Convert a float64 to an int in Go

Question

How does one convert a float64 to an int in Go? I know the strconv package can be used to convert anything to or from a string, but not between data types where one isn't a string. I know I can use fmt.Sprintf to convert anything to a string, and then strconv it to the data type I need, but this extra conversion seems a bit clumsy - is there a better way to do this?

Answer 1

Correct rounding is likely desired.

Therefore math.Round() is your quick(!) friend.

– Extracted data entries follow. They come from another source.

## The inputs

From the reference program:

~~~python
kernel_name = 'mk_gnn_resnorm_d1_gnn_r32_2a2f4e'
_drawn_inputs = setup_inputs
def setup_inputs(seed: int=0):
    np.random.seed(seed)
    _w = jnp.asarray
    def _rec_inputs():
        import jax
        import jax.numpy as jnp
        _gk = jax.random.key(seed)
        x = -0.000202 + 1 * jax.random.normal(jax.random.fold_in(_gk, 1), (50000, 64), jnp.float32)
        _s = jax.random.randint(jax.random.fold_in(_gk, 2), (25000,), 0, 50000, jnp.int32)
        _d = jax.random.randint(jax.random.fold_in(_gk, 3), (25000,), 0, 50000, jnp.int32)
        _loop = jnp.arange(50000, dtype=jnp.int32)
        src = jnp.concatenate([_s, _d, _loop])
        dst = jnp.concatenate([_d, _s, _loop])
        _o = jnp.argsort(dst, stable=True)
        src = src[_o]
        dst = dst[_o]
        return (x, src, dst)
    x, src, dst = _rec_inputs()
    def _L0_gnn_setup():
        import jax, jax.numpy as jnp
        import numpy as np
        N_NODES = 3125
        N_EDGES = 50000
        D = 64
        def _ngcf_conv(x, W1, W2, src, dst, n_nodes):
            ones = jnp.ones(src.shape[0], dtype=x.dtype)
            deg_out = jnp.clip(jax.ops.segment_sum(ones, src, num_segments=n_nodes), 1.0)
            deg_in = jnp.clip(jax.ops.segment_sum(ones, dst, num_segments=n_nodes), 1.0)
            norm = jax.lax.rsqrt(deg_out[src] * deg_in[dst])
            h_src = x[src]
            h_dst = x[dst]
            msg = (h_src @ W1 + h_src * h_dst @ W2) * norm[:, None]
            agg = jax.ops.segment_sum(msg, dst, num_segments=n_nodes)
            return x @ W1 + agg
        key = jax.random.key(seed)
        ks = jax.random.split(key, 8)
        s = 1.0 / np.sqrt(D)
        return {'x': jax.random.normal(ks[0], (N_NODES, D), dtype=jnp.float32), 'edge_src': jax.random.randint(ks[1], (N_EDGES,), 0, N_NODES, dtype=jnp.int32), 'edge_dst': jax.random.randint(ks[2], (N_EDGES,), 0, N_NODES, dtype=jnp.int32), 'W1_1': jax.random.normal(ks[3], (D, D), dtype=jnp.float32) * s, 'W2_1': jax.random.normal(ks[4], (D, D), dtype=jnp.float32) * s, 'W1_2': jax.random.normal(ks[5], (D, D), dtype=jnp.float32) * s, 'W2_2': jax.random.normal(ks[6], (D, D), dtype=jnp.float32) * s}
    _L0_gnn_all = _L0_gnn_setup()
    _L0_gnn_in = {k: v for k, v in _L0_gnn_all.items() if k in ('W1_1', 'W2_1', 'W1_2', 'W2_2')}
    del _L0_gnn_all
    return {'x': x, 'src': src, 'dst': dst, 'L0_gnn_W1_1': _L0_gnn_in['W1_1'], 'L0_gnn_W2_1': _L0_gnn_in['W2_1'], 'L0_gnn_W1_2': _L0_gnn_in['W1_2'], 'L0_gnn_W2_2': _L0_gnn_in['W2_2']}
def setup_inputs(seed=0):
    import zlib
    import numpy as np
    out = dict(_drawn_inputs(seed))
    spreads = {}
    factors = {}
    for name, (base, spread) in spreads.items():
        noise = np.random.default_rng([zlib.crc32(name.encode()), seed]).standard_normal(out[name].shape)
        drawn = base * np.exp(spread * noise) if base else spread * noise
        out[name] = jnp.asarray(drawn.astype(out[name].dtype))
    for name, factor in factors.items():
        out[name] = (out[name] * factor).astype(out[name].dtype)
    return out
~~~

Approaches with fmt.Sprintf and strconv.Atois() were 2 orders of magnitude slower according to my tests with a matrix of float64 values that were intended to become correctly rounded int values.

package main
import (
    "fmt"
    "math"
)
func main() {
    var x float64 = 5.51
    var y float64 = 5.50
    var z float64 = 5.49
    fmt.Println(int(math.Round(x)))  // outputs "6"
    fmt.Println(int(math.Round(y)))  // outputs "6"
    fmt.Println(int(math.Round(z)))  // outputs "5"
}

math.Round() does return a float64 value but with int() applied afterwards, I couldn't find any mismatches so far.

Answer 2

You can use int() function to convert float64 type data to an int. Similarly you can use float64()

Example:

func check(n int) bool { 
    // count the number of digits 
    var l int = countDigit(n)
    var dup int = n 
    var sum int = 0 

    // calculates the sum of digits 
    // raised to power 
    for dup > 0 { 
        **sum += int(math.Pow(float64(dup % 10), float64(l)))** 
        dup /= 10 
    } 

    return n == sum
} 

Answer 3

If its simply from float64 to int, this should work

package main

import (
    "fmt"
)

func main() {
    nf := []float64{-1.9999, -2.0001, -2.0, 0, 1.9999, 2.0001, 2.0}

    //round
    fmt.Printf("Round : ")
    for _, f := range nf {
        fmt.Printf("%d ", round(f))
    }
    fmt.Printf("\n")

    //rounddown ie. math.floor
    fmt.Printf("RoundD: ")
    for _, f := range nf {
        fmt.Printf("%d ", roundD(f))
    }
    fmt.Printf("\n")

    //roundup ie. math.ceil
    fmt.Printf("RoundU: ")
    for _, f := range nf {
        fmt.Printf("%d ", roundU(f)) 
    }
    fmt.Printf("\n")

}

func roundU(val float64) int {
    if val > 0 { return int(val+1.0) }
    return int(val)
}

func roundD(val float64) int {
    if val < 0 { return int(val-1.0) }
    return int(val)
}

func round(val float64) int {
    if val < 0 { return int(val-0.5) }
    return int(val+0.5)
}

Outputs:

Round : -2 -2 -2 0 2 2 2 
RoundD: -2 -3 -3 0 1 2 2 
RoundU: -1 -2 -2 0 2 3 3 

Here's the code in the playground - https://play.golang.org/p/HmFfM6Grqh

Answer 4

Simply casting to an int truncates the float, which if your system internally represent 2.0 as 1.9999999999, you will not get what you expect. The various printf conversions deal with this and properly round the number when converting. So to get a more accurate value, the conversion is even more complicated than you might first expect:

package main

import (
    "fmt"
    "strconv"
)

func main() {
    floats := []float64{1.9999, 2.0001, 2.0}
    for _, f := range floats {
        t := int(f)
        s := fmt.Sprintf("%.0f", f)
        if i, err := strconv.Atoi(s); err == nil {
            fmt.Println(f, t, i)
        } else {
            fmt.Println(f, t, err)
        }
    }
}

Code on Go Playground

Answer 5

package main
import "fmt"
func main() {
  var x float64 = 5.7
  var y int = int(x)
  fmt.Println(y)  // outputs "5"
}